Social cognitive models have outlined various constructs that describe the generic stigma experience across all disrespected groups (racism, sexism and homophobia) and include stereotypes, prejudice and discrimination4. Stereotypes are knowledge structures that evolve as part of “normal” development in a culture. They are often framed as seemingly fact‐based beliefs with a negative evaluative component. Stereotypes become prejudice when people agree with the belief followed by negative emotions and evaluations of the group involved5, 6. Discrimination is the behavioral result of prejudice, typically punitive in form and experienced as taking away a rightful opportunity or reacting to the group aversively.

Research has identified a variety of prejudices and discriminatory behaviors reflecting the stigma of mental illness. Several of these are listed in Table 1, including those most commonly reported in the research literature7, 8, 9, 10. Perhaps most damning is that of dangerousness: that “those people” are potentially violent felons. Dangerousness is highly associated with fear, which leads to avoidance and withdrawal, the discriminatory result.

The three types of stigma summarized in Table 1 are public stigma, self‐stigma and label avoidance.

Public stigma occurs when the general population endorses the stereotypes of mental illness and acts upon them in a discriminatory manner. The most troubling form of discrimination is avoidance and withdrawal. In order to escape the risks of associating with people with mental illness, members of the general public will seek to avoid them. Avoidance is especially hurtful when acted on by employers who do not hire people with mental illness and landlords who do not rent to them.

Self‐stigma occurs when people internalize prejudice and discriminate against themselves. Self‐stigma has been divided into progressive stages known as the three As: aware, agree and apply11, 12. Is the individual with mental illness aware of the stereotypes? For example, does the person know the stereotype that individuals with mental illnesses are childlike, incompetent, and so will not meet the demands of their job? Does the person agree with the stereotype? (“Yes, people with mental illness are incompetent and not capable of keeping up with the demands of competitive employment”). Do they then apply the stigma to themselves? (“I have a mental illness so I must be incompetent”). Applying or internalizing stereotypes has two harmful effects. Cognitively and emotionally, internalizing stigma can hurt self‐esteem (“I am not a good employee; I cannot keep up with the demands of my job because I have a mental illness”) and lessen self‐efficacy (“I can't keep up with my job because I am an incompetent person with mental illness”). Behaviorally, the three As lead to the “why try” effect13, 14: “Why should I try to get a promotion? I am not worthy of it”; “Why try to seek out a job? I am unable to be successful”.

Label avoidance refers to a third type of stigma; namely, stigma undermines service use for individuals in need of psychiatric care. One way in which people are publicly labeled is by associating with a mental health program: “Hey, that's Karen. She is coming out of that psychiatrist's office. She must be nuts!”. To avoid labeling, some people refrain from seeking services that would be helpful, or do not continue to use services once initiated.

WHAT LESSONS HAVE BEEN LEARNED TO CRAFT ANTI‐STIGMA EFFORTS?

Although explaining stigma and its negative impact is a research priority, the ethical imperative driving this work comes from advocacy efforts meant to erase it. Just as the most effective clinical interventions arise in a partnership of researchers and line‐level practitioners, so effective research programs on stigma change rely on partnership between advocates with lived experience and social scientists.
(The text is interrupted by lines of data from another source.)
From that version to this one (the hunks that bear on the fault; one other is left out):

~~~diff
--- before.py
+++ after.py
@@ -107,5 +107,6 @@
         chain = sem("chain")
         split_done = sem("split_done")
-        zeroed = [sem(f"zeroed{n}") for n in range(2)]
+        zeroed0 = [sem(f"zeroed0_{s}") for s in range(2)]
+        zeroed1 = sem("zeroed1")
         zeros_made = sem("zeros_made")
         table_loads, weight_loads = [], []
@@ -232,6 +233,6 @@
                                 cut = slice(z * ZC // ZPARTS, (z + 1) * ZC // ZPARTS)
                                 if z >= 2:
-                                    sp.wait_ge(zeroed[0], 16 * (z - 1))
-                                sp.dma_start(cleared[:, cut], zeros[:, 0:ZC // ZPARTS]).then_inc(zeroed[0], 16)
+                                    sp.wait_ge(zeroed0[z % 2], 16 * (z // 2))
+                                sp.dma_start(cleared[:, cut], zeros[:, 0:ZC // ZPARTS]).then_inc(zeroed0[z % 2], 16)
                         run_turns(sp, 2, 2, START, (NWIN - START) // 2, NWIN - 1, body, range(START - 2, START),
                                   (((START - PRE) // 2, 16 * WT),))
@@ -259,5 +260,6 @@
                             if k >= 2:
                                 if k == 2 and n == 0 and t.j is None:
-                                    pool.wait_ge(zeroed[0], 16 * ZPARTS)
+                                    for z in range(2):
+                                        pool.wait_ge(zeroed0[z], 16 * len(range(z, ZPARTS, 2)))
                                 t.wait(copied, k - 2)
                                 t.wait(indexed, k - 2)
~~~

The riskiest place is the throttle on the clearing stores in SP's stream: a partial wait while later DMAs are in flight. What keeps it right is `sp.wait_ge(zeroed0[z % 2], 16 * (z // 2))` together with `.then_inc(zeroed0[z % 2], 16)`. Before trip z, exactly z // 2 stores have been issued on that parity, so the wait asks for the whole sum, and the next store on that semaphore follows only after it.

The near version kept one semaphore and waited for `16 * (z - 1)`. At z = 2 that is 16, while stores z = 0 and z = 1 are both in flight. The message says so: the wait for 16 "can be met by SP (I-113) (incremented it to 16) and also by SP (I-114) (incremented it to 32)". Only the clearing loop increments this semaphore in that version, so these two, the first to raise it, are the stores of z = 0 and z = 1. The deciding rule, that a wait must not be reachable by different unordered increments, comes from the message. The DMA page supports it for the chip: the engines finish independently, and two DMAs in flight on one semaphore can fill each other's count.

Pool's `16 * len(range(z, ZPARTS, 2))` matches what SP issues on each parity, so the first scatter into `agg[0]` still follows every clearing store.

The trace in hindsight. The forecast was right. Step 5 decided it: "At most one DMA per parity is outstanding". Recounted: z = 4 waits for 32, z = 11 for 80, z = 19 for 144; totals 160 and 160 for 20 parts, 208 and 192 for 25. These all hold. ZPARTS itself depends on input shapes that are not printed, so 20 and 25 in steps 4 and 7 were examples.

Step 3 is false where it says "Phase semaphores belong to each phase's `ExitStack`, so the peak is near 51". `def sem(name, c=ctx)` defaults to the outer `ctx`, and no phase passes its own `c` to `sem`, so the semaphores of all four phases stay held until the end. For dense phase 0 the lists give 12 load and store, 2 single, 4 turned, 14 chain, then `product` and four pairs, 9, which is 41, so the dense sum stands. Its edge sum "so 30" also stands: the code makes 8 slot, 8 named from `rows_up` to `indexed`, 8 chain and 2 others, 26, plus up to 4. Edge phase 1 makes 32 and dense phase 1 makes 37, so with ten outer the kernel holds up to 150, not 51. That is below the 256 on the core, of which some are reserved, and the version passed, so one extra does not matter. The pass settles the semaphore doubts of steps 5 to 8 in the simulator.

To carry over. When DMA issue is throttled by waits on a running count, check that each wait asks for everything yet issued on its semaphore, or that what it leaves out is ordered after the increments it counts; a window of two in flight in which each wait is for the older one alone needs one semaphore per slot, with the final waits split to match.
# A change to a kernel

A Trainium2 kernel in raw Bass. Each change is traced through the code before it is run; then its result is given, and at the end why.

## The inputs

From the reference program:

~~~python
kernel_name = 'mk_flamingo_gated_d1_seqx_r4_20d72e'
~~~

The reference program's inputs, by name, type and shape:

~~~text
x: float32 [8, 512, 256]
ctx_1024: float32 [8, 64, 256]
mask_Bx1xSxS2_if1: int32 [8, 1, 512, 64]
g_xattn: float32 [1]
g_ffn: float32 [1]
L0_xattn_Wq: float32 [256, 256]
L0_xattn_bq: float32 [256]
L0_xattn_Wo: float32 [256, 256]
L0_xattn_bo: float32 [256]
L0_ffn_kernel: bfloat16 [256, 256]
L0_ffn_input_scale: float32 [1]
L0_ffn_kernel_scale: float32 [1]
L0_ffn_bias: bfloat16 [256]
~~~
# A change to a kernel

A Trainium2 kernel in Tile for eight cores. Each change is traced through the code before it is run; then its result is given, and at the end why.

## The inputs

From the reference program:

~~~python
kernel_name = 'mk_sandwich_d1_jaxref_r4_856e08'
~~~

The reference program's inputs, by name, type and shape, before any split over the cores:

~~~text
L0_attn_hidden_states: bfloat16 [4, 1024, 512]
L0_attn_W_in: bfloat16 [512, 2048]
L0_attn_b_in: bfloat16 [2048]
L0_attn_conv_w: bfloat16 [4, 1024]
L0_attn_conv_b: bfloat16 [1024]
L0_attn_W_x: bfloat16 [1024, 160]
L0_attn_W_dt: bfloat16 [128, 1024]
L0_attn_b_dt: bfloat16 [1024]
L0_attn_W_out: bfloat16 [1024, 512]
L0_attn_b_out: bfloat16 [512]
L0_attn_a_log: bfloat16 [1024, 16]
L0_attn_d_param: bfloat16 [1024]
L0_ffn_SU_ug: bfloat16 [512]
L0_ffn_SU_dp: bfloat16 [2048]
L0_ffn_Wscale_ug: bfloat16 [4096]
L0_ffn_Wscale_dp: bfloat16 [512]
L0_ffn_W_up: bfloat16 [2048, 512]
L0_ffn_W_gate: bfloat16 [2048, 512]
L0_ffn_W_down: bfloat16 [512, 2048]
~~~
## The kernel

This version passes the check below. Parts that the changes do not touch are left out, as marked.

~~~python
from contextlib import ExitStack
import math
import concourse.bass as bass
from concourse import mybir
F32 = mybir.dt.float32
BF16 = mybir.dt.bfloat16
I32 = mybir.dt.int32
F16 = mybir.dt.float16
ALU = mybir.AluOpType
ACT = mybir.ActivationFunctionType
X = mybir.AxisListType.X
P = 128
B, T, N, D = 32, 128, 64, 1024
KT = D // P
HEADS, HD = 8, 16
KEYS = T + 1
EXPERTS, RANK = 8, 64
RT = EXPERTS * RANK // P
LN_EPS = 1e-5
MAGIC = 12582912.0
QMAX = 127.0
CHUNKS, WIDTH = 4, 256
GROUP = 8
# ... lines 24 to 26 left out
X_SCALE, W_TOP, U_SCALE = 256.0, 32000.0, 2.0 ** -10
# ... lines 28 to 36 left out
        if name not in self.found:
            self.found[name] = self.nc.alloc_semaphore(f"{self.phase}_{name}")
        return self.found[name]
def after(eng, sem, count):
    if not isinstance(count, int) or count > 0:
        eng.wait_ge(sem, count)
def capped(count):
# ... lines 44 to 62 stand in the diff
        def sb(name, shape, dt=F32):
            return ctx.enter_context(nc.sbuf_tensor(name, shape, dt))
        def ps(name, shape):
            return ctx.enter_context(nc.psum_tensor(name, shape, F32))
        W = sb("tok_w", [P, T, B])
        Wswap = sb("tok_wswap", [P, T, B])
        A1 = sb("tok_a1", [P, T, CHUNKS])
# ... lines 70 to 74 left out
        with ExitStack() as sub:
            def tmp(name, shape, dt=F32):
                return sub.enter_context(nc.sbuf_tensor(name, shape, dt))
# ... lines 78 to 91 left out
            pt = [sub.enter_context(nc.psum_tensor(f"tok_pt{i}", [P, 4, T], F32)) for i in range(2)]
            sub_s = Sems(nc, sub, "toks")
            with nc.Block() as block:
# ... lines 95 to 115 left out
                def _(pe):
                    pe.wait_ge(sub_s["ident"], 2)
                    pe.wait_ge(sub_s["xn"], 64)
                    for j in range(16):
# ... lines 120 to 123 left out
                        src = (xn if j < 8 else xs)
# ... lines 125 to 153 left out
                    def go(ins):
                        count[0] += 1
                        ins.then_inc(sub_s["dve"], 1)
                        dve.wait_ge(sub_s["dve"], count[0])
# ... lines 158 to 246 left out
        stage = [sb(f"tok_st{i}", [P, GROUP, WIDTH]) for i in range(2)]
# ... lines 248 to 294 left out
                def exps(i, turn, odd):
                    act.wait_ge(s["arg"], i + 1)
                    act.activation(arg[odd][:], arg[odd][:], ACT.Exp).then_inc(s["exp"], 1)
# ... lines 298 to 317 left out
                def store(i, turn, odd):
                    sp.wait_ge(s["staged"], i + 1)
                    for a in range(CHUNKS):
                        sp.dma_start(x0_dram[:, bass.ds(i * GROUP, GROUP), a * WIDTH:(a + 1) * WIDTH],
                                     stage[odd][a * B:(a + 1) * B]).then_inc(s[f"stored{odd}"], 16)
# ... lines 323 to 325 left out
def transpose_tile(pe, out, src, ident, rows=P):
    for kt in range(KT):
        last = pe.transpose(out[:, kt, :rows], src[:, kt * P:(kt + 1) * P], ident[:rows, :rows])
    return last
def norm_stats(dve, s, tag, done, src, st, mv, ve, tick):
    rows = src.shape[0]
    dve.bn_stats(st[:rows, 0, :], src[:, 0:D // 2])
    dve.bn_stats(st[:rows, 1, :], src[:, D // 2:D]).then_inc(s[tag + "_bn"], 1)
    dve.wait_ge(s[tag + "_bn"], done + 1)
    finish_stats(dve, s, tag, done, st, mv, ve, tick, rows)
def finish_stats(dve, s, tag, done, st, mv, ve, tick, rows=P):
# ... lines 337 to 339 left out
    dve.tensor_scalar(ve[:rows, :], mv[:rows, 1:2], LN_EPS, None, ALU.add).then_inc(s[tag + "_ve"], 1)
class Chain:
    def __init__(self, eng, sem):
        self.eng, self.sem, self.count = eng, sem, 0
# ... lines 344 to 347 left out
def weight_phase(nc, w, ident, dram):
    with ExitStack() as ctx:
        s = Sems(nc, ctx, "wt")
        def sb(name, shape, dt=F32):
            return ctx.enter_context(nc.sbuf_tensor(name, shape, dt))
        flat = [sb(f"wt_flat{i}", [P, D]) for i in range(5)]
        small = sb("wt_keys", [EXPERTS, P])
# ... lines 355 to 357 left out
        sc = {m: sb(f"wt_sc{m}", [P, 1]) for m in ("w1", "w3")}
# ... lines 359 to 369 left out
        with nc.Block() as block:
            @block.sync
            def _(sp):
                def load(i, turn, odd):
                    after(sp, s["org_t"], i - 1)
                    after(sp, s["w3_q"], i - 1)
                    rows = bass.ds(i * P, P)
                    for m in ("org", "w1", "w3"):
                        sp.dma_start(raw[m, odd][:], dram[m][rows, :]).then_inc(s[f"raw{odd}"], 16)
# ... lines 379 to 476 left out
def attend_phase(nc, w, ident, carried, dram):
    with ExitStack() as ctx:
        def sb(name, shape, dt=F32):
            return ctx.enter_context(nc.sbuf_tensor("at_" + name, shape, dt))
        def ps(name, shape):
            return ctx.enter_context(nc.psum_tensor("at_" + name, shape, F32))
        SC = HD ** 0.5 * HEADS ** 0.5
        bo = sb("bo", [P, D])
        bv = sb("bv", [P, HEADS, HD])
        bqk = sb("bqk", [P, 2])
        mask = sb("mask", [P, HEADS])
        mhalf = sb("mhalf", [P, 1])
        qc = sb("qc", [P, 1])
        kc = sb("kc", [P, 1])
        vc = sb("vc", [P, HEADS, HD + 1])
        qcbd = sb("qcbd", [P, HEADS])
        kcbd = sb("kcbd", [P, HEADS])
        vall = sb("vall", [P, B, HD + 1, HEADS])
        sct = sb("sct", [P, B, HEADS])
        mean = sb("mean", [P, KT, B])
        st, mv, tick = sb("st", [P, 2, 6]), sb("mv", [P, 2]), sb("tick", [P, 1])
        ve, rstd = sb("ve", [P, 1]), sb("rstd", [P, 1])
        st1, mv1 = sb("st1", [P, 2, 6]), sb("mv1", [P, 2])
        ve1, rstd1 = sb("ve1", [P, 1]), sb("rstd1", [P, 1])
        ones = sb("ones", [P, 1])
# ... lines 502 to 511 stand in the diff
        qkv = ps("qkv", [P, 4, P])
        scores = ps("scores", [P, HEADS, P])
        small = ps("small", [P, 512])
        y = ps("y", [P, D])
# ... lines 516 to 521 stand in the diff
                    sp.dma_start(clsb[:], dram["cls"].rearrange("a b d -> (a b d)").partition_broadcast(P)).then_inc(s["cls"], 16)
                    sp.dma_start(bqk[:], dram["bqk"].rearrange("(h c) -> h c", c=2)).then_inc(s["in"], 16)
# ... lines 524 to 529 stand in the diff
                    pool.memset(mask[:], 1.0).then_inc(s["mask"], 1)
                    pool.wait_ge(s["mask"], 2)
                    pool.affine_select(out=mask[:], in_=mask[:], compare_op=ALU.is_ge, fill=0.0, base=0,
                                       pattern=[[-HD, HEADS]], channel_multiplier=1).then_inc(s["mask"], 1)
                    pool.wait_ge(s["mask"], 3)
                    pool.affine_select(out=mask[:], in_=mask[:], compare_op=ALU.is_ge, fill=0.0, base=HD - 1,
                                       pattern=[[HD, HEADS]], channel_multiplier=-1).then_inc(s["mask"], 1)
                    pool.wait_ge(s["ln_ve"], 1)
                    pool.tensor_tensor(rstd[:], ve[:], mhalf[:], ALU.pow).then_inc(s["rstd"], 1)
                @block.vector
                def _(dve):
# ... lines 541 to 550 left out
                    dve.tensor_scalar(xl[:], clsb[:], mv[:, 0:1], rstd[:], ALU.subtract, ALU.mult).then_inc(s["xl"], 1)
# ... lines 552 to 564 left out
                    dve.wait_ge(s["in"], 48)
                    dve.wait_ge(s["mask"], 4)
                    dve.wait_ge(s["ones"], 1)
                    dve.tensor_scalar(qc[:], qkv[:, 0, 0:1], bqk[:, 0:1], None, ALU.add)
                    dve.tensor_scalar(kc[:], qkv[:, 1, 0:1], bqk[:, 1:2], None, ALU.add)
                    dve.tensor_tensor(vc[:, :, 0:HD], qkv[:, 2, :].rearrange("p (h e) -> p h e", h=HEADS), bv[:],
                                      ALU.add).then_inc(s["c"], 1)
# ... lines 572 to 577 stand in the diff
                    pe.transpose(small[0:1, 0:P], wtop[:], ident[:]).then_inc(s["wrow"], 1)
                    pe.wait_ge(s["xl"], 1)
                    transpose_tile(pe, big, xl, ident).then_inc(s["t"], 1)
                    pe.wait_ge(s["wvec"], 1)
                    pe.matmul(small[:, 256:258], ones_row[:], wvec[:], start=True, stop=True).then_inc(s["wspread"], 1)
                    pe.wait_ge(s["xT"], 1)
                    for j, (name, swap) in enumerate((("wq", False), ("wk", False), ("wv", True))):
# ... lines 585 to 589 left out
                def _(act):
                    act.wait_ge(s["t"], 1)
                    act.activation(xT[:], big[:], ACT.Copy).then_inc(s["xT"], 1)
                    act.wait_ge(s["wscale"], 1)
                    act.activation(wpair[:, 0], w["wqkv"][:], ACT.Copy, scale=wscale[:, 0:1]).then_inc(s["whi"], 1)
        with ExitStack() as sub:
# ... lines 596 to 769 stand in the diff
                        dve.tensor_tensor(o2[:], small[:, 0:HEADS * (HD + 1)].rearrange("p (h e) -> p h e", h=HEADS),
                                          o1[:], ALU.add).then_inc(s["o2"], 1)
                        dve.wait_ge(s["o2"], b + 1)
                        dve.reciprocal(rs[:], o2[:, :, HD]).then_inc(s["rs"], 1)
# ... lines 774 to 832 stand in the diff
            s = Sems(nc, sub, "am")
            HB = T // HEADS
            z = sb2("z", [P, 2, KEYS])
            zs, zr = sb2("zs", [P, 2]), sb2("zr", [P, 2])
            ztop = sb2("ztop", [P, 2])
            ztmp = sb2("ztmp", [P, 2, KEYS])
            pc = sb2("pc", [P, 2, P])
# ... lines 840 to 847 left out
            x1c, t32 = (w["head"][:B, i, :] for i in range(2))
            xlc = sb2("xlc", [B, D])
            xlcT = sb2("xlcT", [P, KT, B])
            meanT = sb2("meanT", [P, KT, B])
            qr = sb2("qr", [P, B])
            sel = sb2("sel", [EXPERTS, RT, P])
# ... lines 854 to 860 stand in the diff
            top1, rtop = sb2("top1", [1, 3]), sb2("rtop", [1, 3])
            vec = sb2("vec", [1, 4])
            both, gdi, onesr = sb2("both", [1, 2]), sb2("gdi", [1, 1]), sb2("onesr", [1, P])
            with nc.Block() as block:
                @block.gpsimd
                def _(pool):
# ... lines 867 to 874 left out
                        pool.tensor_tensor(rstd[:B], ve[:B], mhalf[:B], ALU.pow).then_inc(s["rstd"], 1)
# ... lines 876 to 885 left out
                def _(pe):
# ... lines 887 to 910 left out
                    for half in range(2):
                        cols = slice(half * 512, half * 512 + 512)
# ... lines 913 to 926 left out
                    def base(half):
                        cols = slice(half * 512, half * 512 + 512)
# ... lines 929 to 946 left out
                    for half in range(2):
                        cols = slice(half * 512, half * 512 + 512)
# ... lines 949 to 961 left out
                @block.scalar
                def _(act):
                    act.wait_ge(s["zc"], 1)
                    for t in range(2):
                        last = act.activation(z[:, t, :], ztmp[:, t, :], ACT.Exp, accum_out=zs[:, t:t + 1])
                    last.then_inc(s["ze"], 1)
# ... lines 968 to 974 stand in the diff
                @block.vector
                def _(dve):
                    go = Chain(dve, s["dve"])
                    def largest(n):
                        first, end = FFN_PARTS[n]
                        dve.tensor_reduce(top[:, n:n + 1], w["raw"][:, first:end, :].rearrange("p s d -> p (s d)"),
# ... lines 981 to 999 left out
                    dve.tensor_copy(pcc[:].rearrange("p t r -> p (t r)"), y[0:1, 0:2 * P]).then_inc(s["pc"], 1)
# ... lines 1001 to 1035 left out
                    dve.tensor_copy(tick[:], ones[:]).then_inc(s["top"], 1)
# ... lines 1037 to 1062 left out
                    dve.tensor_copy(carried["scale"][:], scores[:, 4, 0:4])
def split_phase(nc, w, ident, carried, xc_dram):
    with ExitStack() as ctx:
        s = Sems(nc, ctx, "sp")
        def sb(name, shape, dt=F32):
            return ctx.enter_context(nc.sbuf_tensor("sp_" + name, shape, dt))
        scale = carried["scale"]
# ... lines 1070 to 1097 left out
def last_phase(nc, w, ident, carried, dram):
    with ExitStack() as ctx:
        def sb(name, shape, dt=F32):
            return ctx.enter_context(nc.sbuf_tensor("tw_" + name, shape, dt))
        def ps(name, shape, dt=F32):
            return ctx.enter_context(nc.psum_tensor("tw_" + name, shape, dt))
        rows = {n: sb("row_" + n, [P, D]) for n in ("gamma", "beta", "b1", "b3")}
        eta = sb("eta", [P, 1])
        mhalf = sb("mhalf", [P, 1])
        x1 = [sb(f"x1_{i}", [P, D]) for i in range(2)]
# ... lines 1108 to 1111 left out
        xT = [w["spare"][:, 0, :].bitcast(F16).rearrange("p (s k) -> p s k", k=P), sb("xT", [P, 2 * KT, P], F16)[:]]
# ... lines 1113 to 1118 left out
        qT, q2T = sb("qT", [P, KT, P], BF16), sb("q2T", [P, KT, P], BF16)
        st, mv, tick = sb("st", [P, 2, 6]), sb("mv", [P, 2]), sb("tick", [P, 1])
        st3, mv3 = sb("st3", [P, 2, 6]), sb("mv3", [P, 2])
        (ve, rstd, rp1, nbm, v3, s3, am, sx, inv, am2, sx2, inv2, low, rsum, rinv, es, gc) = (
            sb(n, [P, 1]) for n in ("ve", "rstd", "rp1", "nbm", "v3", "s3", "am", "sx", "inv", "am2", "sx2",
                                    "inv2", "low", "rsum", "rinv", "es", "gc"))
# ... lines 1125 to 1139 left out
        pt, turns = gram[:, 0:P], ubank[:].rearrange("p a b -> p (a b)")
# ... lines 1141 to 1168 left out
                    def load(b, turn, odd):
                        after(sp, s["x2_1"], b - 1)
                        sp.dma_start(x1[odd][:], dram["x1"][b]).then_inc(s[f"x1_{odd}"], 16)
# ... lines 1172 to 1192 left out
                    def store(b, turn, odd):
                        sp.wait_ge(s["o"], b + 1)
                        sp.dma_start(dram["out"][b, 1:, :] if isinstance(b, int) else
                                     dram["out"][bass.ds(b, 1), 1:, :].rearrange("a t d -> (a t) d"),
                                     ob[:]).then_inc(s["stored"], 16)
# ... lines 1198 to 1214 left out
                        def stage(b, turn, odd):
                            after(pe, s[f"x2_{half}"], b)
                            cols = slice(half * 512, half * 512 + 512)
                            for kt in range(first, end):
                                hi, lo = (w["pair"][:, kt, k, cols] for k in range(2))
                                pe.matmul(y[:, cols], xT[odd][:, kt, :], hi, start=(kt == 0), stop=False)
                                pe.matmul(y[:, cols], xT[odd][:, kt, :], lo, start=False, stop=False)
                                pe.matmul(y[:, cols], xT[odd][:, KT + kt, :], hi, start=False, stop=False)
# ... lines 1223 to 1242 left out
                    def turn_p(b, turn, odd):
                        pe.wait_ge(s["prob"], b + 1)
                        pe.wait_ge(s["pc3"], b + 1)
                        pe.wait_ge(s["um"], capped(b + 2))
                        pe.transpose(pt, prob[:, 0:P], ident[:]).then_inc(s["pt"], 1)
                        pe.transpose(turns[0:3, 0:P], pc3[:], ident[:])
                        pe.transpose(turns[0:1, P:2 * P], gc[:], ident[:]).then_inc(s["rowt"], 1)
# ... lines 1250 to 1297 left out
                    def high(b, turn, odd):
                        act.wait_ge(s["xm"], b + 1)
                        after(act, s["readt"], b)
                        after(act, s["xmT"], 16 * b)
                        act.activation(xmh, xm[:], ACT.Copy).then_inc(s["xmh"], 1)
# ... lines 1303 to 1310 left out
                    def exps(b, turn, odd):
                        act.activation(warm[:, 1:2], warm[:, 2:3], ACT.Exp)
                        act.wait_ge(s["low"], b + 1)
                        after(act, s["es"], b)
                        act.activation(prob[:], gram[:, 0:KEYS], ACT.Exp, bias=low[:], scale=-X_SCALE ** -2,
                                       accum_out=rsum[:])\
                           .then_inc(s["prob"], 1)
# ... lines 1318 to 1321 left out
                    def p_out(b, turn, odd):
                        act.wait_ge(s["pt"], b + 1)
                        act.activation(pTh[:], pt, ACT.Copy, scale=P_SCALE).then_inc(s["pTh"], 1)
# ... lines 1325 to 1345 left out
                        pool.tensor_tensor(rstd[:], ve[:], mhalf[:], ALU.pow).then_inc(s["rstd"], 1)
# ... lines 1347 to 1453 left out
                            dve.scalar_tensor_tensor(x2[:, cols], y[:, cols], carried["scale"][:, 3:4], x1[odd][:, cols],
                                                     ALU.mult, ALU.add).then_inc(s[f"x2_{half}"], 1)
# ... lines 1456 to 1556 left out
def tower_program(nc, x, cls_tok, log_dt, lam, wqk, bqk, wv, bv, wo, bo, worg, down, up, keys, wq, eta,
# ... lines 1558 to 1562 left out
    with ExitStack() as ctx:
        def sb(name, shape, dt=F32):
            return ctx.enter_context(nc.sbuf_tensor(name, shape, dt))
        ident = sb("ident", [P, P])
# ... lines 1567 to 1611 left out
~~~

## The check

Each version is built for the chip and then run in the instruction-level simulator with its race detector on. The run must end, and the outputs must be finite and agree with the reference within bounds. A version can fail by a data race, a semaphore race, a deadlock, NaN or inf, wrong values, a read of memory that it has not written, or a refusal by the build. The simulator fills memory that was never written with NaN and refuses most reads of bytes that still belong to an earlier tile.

Based on a review of the social psychology literature, approaches to changing public stigma have been divided into protest, education and contact strategies15. Protest relies on an appeal to a moral authority (shame on us for disrespecting people with mental illness), leading to a call for suppressing these thoughts. Education seeks to decrease stigmatizing myths of mental illness by contrasting them with facts. Contact tries to erase the prejudice and discrimination of mental illness through interactions between the “public” and people in recovery. Most of the research on public stigma change has examined education and contact; hence, these two approaches are the focus of the remainder of the paper.

Education or contact

Education has a seductive appeal to many countries: address social ills by teaching people about them. And in fact, efforts that promote mental health literacy may help people to better consume services, because they better understand how psychiatric disorders can challenge life goals and how these disorders can be overcome16.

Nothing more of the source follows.